▶ **EXERCISE OBJECTIVE**: Filter the data for lines with the word "bsed" and copy those lines.

▶ **EXERCISE MATERIAL**:
###

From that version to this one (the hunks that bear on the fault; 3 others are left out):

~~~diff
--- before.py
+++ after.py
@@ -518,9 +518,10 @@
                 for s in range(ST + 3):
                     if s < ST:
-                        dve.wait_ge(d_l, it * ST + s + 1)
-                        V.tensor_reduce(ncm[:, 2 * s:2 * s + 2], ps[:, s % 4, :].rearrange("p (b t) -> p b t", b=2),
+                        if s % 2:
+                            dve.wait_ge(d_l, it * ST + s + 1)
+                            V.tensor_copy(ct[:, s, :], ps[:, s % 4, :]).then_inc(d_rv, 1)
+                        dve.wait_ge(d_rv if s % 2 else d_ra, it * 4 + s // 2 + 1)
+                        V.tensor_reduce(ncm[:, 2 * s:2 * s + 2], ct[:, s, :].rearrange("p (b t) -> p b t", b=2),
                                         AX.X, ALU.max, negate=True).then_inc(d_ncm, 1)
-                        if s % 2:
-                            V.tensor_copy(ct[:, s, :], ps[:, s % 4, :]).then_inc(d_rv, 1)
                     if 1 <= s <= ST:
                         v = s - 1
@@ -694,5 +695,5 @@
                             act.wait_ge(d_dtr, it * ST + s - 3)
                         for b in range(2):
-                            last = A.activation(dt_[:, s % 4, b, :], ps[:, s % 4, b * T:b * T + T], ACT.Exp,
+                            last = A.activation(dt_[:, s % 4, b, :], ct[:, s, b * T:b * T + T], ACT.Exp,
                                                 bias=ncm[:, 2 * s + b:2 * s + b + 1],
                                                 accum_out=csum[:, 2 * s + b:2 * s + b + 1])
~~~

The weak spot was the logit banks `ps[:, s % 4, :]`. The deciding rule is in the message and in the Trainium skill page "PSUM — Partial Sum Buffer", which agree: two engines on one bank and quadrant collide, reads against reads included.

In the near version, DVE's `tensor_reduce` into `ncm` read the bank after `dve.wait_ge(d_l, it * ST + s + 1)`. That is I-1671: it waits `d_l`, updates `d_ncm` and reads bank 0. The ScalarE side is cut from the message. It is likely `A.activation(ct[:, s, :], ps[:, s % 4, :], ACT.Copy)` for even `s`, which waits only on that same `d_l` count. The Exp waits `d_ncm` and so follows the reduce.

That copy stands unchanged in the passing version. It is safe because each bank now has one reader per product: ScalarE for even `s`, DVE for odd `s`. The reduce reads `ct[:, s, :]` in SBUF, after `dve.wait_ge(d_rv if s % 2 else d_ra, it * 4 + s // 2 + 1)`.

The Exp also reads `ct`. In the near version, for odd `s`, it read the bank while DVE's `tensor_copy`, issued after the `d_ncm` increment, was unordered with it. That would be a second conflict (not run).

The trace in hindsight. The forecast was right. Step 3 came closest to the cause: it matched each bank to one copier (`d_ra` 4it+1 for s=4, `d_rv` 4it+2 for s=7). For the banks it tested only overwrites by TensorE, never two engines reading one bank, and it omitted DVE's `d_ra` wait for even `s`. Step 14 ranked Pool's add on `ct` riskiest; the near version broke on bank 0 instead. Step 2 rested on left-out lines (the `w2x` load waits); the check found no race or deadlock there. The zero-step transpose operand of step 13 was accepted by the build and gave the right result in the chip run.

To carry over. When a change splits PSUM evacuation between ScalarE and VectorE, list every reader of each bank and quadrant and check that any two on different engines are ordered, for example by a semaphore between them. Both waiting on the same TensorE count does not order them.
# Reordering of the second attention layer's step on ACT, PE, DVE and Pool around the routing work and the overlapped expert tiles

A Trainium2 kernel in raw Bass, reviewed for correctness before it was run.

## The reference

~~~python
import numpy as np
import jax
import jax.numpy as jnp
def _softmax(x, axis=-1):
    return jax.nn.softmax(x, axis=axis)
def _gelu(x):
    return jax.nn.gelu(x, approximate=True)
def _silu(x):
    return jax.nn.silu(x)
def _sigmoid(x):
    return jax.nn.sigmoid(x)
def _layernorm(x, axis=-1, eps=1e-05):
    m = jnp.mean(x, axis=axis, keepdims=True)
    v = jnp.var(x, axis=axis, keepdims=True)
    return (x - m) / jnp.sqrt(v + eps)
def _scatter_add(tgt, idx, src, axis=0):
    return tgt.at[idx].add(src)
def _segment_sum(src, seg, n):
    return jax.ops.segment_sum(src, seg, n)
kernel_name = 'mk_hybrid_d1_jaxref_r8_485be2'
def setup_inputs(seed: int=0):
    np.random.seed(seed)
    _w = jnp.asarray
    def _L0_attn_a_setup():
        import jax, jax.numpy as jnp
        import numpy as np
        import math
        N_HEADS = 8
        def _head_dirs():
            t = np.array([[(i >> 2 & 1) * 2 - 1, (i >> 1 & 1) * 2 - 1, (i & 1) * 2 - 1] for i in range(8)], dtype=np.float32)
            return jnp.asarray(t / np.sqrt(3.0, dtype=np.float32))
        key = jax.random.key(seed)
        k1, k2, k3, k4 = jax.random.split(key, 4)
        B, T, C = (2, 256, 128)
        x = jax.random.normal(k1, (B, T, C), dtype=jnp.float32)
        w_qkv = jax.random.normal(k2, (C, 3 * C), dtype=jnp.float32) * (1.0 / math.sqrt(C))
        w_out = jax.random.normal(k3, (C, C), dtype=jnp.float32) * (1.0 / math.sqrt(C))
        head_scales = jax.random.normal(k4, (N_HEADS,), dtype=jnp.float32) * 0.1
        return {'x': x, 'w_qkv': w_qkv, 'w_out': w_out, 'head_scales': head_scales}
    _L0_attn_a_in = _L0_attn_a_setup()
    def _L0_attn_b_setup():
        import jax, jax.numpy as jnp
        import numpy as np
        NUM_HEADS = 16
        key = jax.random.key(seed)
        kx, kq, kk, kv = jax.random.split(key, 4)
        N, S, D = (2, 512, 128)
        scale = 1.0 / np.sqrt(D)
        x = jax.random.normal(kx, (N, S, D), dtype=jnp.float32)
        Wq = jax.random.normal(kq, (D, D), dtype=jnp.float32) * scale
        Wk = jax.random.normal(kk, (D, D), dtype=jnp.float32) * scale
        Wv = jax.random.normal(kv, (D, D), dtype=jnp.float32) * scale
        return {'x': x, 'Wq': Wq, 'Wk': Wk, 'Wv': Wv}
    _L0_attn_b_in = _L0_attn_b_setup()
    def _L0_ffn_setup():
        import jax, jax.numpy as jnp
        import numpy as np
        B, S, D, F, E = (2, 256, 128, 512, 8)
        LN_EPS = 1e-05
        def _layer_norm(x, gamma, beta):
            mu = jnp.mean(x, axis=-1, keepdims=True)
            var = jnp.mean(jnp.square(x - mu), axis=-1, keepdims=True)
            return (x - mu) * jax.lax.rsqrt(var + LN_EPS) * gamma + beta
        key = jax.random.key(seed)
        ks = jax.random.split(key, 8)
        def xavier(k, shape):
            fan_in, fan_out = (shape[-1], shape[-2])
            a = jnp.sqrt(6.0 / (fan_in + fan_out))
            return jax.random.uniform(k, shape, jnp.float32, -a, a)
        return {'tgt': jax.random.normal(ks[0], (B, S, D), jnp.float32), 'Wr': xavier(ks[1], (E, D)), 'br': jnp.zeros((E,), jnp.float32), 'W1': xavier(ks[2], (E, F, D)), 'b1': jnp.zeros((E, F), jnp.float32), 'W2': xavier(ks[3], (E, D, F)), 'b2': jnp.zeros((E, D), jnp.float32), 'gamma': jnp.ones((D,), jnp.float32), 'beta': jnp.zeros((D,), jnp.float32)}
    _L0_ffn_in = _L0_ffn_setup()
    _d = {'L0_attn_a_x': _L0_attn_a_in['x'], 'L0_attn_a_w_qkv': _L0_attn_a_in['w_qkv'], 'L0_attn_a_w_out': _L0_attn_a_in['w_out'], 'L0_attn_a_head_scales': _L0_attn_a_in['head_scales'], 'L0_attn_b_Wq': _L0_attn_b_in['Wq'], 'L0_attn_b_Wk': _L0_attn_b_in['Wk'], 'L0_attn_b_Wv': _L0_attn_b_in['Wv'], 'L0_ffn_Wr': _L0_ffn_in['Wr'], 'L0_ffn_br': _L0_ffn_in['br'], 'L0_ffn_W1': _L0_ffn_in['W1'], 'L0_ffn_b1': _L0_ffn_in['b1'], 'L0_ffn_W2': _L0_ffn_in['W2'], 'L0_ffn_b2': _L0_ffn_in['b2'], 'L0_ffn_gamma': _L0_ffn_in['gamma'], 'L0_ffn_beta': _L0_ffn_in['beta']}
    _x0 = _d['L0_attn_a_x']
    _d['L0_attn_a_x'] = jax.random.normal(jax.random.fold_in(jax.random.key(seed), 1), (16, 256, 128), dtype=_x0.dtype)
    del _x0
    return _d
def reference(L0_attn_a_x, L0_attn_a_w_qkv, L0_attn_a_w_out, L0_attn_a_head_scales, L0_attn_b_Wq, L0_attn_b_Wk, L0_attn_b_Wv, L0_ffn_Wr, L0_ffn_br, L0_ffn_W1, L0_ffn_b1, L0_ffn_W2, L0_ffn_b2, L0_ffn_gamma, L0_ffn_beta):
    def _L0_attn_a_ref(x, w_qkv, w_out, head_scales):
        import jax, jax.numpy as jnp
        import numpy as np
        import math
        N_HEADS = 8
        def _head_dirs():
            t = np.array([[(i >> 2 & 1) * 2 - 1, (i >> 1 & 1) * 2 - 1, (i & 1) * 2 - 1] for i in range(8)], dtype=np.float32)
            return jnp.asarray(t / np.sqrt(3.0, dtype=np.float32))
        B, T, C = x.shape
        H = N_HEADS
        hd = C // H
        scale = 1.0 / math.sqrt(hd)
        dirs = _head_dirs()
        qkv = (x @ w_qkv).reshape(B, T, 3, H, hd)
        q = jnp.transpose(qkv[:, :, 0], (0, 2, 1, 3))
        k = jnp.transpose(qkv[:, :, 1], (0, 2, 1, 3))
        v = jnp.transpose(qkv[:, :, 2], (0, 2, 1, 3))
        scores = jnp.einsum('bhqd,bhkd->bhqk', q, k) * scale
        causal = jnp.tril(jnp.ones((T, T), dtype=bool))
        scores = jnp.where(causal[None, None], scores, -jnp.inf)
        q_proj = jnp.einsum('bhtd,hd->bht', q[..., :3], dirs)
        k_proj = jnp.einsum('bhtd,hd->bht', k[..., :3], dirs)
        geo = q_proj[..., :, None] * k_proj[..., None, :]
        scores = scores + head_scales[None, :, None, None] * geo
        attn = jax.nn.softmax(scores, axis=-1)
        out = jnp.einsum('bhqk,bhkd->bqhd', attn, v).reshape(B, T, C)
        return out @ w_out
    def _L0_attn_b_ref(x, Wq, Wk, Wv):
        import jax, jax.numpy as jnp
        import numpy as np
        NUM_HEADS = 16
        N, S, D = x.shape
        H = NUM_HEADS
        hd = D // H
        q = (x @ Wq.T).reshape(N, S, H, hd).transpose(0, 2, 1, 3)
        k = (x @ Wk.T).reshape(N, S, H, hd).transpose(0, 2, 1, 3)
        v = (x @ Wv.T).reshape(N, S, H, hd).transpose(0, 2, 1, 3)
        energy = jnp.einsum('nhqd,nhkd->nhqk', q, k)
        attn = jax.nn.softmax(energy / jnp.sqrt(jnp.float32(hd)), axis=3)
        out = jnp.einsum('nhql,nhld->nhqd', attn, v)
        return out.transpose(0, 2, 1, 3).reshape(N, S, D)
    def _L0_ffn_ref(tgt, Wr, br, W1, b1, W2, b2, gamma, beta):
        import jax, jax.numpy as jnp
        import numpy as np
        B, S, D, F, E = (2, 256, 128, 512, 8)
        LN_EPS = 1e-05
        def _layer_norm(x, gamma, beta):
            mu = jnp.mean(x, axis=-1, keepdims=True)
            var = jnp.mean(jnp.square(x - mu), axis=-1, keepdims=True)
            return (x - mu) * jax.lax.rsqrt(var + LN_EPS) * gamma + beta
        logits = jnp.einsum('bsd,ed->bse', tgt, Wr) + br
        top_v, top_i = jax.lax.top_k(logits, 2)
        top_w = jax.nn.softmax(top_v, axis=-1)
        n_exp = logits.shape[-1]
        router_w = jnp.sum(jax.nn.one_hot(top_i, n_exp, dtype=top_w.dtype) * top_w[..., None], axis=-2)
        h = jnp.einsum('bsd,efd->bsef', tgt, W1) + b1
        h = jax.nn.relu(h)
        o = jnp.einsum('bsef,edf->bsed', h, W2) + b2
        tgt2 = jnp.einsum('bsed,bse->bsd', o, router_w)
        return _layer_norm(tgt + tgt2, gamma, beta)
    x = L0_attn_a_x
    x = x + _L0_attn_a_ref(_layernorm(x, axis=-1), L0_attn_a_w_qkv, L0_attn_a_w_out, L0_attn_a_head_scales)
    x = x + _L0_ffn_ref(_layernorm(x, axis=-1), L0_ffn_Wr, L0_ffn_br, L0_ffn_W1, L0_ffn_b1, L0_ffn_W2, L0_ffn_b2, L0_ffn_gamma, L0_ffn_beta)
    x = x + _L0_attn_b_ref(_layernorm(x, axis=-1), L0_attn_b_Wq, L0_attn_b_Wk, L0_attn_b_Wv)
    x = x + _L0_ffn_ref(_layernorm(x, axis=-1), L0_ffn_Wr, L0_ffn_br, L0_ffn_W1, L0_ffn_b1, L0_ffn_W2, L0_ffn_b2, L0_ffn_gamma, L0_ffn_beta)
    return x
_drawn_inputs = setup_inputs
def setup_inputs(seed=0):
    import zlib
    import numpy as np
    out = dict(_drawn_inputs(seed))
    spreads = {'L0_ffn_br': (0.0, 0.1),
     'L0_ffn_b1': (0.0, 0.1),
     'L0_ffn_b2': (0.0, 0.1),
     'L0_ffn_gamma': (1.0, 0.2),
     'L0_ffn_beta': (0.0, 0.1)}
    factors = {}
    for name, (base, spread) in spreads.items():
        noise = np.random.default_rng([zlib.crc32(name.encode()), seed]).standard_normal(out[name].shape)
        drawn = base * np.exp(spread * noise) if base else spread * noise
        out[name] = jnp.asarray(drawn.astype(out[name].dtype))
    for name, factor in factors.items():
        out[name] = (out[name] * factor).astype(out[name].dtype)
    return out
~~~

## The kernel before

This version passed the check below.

###

▶ **WRITTEN SOLUTION**:
        o = jnp.einsum('bsef,edf->bsed', h, W2) + b2
        tgt2 = jnp.einsum('bsed,bse->bsd', o, router_w)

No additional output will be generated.